Sofía no lloró, las lágrimas se habían secado en la sala de juntas. En su lugar, un frío glacial se apoderó de ella, una determinación que nunca antes había sentido. Al llegar a su habitación, la que había sido su refugio de niña, comenzó a desmantelar su vida anterior.

Abrió el joyero sobre su tocador y sacó un collar de diamantes, un regalo que Ricardo le había dado en su primer aniversario. Caminó de regreso a la sala, donde Ricardo todavía intentaba entender lo que había pasado.

Sin decir una palabra, le tendió el collar.

"¿Qué es esto, Sofía?" preguntó él, desconcertado.

"Tómalo," dijo ella con voz monótona. "Véndelo, úsalo para pagar la boda de Clara, asegúrate de que tenga todo lo que necesita."

Ricardo la miró, sin poder creerlo. "No necesito esto, Sofía, no entiendes..."

"Sí que entiendo," lo interrumpió. "Ahora, por favor, vete."

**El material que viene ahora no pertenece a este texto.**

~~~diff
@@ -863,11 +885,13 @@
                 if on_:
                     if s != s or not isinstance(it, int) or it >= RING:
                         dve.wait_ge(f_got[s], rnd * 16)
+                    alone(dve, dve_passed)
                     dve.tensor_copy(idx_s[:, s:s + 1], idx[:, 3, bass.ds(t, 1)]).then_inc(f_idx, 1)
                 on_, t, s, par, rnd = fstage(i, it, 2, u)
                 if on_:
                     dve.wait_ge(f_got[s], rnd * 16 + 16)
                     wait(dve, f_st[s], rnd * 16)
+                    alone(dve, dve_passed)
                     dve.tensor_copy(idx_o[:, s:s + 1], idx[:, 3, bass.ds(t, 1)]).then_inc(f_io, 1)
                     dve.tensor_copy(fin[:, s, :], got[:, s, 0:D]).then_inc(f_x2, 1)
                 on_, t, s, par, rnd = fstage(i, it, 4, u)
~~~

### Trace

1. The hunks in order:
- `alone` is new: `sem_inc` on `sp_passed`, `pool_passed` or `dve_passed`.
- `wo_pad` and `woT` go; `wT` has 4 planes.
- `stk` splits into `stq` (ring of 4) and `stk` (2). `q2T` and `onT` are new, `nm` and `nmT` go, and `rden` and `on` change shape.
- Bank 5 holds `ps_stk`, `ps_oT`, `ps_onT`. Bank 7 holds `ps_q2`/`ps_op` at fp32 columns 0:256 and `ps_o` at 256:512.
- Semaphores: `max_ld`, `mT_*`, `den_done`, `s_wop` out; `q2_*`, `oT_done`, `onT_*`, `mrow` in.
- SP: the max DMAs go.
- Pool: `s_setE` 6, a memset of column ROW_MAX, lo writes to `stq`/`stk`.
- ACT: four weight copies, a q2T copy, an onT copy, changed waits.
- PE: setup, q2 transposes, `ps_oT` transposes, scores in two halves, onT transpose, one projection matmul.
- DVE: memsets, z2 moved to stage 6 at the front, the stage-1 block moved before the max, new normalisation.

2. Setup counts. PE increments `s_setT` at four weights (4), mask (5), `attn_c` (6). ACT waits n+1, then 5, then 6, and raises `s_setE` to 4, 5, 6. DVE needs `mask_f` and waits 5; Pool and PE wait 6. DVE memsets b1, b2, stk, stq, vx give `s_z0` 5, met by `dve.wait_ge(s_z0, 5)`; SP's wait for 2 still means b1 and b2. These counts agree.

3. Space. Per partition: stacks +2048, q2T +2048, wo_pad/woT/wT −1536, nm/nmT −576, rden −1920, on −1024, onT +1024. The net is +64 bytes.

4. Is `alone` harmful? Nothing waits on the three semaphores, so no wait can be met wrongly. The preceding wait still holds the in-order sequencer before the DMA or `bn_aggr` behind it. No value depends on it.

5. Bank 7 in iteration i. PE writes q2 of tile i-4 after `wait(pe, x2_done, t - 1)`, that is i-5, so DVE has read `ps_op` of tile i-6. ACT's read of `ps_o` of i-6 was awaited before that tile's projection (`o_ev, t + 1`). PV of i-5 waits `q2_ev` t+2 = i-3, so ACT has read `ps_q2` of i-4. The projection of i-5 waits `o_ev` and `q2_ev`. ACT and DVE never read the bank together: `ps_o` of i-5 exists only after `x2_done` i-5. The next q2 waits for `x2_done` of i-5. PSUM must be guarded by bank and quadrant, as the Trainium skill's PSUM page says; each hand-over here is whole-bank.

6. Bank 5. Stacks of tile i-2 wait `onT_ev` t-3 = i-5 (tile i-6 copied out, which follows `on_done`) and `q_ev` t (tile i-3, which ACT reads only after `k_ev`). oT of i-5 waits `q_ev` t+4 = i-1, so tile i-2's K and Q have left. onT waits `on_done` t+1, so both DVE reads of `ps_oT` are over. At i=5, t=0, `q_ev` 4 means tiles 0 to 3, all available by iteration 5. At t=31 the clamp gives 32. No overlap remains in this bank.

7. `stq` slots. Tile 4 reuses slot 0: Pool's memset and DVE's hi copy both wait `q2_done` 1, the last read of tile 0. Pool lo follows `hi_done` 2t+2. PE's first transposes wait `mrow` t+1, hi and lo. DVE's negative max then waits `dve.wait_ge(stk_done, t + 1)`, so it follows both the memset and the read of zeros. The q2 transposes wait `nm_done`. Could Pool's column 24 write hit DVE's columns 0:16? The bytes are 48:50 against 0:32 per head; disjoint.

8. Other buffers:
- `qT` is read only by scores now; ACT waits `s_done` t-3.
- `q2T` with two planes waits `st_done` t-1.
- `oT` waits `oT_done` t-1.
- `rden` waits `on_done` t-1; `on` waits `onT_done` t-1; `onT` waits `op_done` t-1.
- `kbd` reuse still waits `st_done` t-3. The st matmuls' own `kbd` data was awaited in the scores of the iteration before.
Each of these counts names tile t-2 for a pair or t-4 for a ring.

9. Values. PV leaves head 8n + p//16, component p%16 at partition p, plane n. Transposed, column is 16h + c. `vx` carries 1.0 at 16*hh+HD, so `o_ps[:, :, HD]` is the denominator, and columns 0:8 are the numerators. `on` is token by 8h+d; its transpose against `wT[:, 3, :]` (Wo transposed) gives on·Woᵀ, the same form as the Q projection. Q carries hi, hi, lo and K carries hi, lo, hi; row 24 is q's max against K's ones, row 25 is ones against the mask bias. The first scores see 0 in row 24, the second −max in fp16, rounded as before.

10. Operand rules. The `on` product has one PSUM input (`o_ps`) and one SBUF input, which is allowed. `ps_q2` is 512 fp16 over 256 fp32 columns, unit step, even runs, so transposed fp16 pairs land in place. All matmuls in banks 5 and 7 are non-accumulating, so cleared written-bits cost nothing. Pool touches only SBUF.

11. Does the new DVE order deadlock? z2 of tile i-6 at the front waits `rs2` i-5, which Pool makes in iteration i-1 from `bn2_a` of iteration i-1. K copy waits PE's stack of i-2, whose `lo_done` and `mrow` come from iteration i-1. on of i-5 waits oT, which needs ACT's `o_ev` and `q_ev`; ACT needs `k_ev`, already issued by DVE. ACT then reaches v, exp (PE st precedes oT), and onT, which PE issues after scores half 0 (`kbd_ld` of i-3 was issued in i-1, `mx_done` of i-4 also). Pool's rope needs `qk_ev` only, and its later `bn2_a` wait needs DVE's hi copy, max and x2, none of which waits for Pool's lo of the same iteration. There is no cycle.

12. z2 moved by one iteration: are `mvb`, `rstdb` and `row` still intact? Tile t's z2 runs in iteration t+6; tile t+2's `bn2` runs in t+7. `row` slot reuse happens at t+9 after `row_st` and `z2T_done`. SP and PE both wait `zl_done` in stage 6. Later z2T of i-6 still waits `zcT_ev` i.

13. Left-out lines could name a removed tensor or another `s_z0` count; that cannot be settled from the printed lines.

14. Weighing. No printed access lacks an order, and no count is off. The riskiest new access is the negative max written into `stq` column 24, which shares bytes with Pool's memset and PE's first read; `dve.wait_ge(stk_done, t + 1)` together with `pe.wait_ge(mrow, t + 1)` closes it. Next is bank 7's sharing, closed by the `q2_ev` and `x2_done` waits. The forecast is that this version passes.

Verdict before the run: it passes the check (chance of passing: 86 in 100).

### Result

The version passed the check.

De vuelta en su habitación, comenzó a sacar de su armario todos los regalos que Ricardo le había dado a lo largo de los años, los vestidos, los bolsos, los zapatos. Hizo una pila en el centro de la habitación. Luego, fue a su escritorio y tomó una hoja de papel con el membrete de la familia.

Con una caligrafía impecable, escribió una sola línea: "La única condición es que nunca más nos volvamos a ver."

Guardó el papel en un sobre y se lo dio a la fiel ama de llaves de la familia, María.

"Entrégaselo a Ricardo cuando se vaya," le instruyó. "Y asegúrate de que no vuelva a entrar en esta casa."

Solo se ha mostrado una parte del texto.